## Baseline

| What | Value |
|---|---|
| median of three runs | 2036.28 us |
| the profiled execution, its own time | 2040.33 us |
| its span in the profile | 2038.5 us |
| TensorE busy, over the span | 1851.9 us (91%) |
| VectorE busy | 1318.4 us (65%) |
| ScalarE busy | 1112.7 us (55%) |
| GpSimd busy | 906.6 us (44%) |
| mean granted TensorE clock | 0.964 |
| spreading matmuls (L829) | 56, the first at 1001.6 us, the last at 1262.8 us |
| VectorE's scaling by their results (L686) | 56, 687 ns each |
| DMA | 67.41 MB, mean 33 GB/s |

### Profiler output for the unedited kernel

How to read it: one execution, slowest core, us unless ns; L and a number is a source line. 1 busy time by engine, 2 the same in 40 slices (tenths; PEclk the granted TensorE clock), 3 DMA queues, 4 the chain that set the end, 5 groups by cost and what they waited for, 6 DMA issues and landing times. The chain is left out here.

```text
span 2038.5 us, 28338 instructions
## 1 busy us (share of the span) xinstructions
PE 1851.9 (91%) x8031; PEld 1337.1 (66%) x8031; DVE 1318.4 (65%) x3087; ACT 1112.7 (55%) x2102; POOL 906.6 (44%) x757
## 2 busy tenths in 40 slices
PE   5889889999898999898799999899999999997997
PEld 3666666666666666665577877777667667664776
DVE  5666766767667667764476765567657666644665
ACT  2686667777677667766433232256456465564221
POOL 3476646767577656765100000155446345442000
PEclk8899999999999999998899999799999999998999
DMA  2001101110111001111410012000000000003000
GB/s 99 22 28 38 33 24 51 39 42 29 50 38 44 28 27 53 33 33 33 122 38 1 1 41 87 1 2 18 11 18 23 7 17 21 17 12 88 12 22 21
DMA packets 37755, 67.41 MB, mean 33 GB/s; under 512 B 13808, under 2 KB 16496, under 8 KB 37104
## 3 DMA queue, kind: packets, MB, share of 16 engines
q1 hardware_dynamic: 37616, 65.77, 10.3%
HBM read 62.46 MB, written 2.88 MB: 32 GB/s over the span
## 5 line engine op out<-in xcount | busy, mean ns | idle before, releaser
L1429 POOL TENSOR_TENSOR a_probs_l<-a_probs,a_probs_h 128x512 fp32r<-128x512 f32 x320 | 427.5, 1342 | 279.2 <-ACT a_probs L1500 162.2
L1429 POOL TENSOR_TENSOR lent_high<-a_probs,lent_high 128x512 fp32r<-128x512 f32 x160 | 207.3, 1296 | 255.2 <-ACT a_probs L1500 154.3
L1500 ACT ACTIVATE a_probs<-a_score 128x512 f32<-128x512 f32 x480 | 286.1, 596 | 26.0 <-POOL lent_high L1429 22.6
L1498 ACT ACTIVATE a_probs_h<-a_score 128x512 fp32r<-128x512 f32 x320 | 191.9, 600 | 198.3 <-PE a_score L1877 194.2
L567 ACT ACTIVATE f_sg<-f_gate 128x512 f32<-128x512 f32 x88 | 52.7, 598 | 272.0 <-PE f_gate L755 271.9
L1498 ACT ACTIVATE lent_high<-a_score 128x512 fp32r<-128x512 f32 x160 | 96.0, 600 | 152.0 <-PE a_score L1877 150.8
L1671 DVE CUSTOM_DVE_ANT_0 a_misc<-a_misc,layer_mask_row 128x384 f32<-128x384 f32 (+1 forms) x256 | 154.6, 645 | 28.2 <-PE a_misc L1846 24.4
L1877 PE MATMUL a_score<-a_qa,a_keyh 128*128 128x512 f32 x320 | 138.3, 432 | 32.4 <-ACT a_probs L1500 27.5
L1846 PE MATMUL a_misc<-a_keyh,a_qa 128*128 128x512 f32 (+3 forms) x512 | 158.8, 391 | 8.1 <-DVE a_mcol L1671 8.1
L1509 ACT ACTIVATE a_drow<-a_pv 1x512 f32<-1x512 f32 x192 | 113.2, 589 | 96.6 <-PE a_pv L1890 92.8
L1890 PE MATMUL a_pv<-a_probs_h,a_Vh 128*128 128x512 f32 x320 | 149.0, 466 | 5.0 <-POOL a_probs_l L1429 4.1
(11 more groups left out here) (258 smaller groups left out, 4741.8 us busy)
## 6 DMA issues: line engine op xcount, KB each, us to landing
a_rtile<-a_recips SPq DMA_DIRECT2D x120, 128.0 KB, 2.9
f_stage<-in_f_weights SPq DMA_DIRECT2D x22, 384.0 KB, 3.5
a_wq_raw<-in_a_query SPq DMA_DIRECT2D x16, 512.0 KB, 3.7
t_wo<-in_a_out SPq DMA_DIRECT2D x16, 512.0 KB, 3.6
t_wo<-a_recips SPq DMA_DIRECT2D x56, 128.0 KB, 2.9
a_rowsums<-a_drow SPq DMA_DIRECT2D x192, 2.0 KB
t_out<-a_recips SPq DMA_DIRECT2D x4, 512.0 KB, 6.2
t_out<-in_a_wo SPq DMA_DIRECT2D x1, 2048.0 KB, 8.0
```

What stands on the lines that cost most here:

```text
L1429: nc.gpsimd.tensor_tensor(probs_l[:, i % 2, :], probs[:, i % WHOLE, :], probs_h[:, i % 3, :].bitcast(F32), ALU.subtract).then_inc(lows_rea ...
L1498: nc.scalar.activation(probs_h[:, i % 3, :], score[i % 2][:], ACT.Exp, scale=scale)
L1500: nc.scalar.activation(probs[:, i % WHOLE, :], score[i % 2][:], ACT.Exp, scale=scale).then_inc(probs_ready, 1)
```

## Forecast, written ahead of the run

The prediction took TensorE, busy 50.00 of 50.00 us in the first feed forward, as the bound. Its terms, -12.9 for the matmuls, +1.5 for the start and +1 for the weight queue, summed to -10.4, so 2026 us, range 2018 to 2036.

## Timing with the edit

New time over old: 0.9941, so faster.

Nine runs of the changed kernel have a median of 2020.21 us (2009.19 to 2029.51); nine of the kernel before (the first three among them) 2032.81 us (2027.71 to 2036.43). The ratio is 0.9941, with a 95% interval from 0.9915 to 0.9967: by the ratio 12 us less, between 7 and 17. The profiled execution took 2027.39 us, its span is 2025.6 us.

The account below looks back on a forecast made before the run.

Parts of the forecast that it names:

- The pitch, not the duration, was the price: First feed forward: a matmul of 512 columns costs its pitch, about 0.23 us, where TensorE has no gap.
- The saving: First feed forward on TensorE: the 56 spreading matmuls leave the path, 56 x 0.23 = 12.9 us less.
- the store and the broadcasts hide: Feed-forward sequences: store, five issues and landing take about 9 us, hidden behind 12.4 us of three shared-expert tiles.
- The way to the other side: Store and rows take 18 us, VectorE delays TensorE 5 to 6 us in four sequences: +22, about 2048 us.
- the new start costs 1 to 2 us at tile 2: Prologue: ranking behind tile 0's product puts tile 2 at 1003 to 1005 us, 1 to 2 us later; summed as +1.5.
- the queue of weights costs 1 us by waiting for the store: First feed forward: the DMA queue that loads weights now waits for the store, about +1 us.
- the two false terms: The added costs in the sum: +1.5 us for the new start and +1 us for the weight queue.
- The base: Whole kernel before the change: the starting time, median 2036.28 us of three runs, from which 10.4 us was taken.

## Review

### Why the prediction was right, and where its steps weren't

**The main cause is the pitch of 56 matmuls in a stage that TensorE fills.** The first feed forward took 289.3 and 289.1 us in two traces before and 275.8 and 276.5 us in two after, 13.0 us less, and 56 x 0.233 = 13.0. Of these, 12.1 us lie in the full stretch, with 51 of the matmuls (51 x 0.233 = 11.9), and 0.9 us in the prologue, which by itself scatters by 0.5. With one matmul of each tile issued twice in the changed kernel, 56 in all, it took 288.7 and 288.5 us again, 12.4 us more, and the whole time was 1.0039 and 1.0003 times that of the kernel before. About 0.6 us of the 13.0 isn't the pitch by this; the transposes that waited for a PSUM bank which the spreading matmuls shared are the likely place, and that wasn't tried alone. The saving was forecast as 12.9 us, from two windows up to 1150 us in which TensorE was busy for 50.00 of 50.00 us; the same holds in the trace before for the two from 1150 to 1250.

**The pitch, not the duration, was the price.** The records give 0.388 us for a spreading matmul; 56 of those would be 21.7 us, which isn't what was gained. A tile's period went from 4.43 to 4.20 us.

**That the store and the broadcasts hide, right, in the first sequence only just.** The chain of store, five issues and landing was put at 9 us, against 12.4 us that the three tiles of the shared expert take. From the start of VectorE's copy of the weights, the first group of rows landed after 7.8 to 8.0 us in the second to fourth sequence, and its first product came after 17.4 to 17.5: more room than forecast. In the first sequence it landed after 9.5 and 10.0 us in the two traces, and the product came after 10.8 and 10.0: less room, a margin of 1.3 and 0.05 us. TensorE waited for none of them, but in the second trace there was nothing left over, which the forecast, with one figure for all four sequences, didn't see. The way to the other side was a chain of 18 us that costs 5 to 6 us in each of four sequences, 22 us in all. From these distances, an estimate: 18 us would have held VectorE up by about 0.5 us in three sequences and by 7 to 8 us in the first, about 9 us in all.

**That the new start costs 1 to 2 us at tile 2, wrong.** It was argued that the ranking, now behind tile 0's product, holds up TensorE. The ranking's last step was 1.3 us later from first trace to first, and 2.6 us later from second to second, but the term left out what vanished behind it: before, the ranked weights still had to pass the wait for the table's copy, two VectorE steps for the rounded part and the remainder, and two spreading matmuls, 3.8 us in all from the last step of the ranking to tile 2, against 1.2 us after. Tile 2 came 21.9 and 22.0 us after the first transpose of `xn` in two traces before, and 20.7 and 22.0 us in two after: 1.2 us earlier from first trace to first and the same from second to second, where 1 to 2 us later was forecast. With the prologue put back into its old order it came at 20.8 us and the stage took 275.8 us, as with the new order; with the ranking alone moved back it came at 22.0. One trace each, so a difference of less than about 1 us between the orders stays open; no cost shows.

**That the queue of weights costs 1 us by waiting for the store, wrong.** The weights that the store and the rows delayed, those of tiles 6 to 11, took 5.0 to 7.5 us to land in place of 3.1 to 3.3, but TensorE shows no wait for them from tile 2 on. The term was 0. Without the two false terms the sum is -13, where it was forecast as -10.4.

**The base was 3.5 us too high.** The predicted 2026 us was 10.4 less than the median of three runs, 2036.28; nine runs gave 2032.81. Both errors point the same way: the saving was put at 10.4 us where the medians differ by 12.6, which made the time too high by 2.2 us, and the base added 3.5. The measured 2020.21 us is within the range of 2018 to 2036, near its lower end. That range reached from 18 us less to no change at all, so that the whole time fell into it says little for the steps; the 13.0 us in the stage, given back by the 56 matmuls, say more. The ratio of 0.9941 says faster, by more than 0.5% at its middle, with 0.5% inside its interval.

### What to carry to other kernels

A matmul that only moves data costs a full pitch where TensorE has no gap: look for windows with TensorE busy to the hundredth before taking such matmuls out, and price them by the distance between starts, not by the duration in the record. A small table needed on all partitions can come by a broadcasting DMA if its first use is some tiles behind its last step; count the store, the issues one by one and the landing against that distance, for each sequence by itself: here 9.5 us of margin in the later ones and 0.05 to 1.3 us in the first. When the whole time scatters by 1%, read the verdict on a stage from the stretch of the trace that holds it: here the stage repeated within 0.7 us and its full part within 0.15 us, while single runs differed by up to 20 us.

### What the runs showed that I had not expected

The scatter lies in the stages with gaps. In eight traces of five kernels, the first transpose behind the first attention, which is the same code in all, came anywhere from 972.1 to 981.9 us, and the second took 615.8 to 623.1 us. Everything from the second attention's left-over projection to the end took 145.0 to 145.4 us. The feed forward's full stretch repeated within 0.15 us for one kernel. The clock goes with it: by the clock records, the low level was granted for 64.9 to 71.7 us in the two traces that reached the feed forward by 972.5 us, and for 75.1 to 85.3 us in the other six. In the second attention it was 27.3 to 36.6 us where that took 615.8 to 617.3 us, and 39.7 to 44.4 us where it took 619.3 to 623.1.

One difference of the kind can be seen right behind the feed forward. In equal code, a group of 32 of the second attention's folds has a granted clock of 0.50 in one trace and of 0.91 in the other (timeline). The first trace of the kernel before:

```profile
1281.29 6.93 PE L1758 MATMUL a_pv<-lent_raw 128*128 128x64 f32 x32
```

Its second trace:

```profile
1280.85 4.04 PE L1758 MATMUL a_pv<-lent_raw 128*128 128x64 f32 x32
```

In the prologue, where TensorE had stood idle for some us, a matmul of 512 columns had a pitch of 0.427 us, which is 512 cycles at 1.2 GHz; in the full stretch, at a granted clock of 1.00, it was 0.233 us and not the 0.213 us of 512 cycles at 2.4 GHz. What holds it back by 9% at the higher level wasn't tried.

☆ ☆ ☆ ☆

» WORK REQUEST:
Could you repeat exactly the lines above from the line with "- The pitch, not" up to and including the line with "### Why the", and only those?

» TASK RESULT:
- The pitch, not the duration, was the price: First feed forward: a matmul of 512 columns costs its pitch, about 0.23 us, where TensorE has no gap.
- The saving: First feed forward on TensorE: the 56 spreading matmuls leave the path, 56 x 0.23 = 12.9 us less.
- the store and the broadcasts hide: Feed-forward sequences: store, five issues and landing take about 9 us, hidden behind 12.4 us of three shared-expert tiles.
- The way to the other side: Store and rows take 18 us, VectorE delays TensorE 5 to 6 us in four sequences: +22, about 2048 us.
- the new start costs 1 to 2 us at tile 2: Prologue: ranking behind tile 0's product puts tile 2 at 1003 to 1005 us, 1 to 2 us later; summed as +1.5.
- the queue of weights costs 1 us by waiting for the store: First feed forward: the DMA queue that loads weights now waits for the store, about +1 us.
- the two false terms: The added costs in the sum: +1.5 us for the new start and +1 us for the weight queue.
- The base: Whole kernel before the change: the starting time, median 2036.28 us of three runs, from which 10.4 us was taken.

## Review

### Why the prediction was right, and where its steps weren't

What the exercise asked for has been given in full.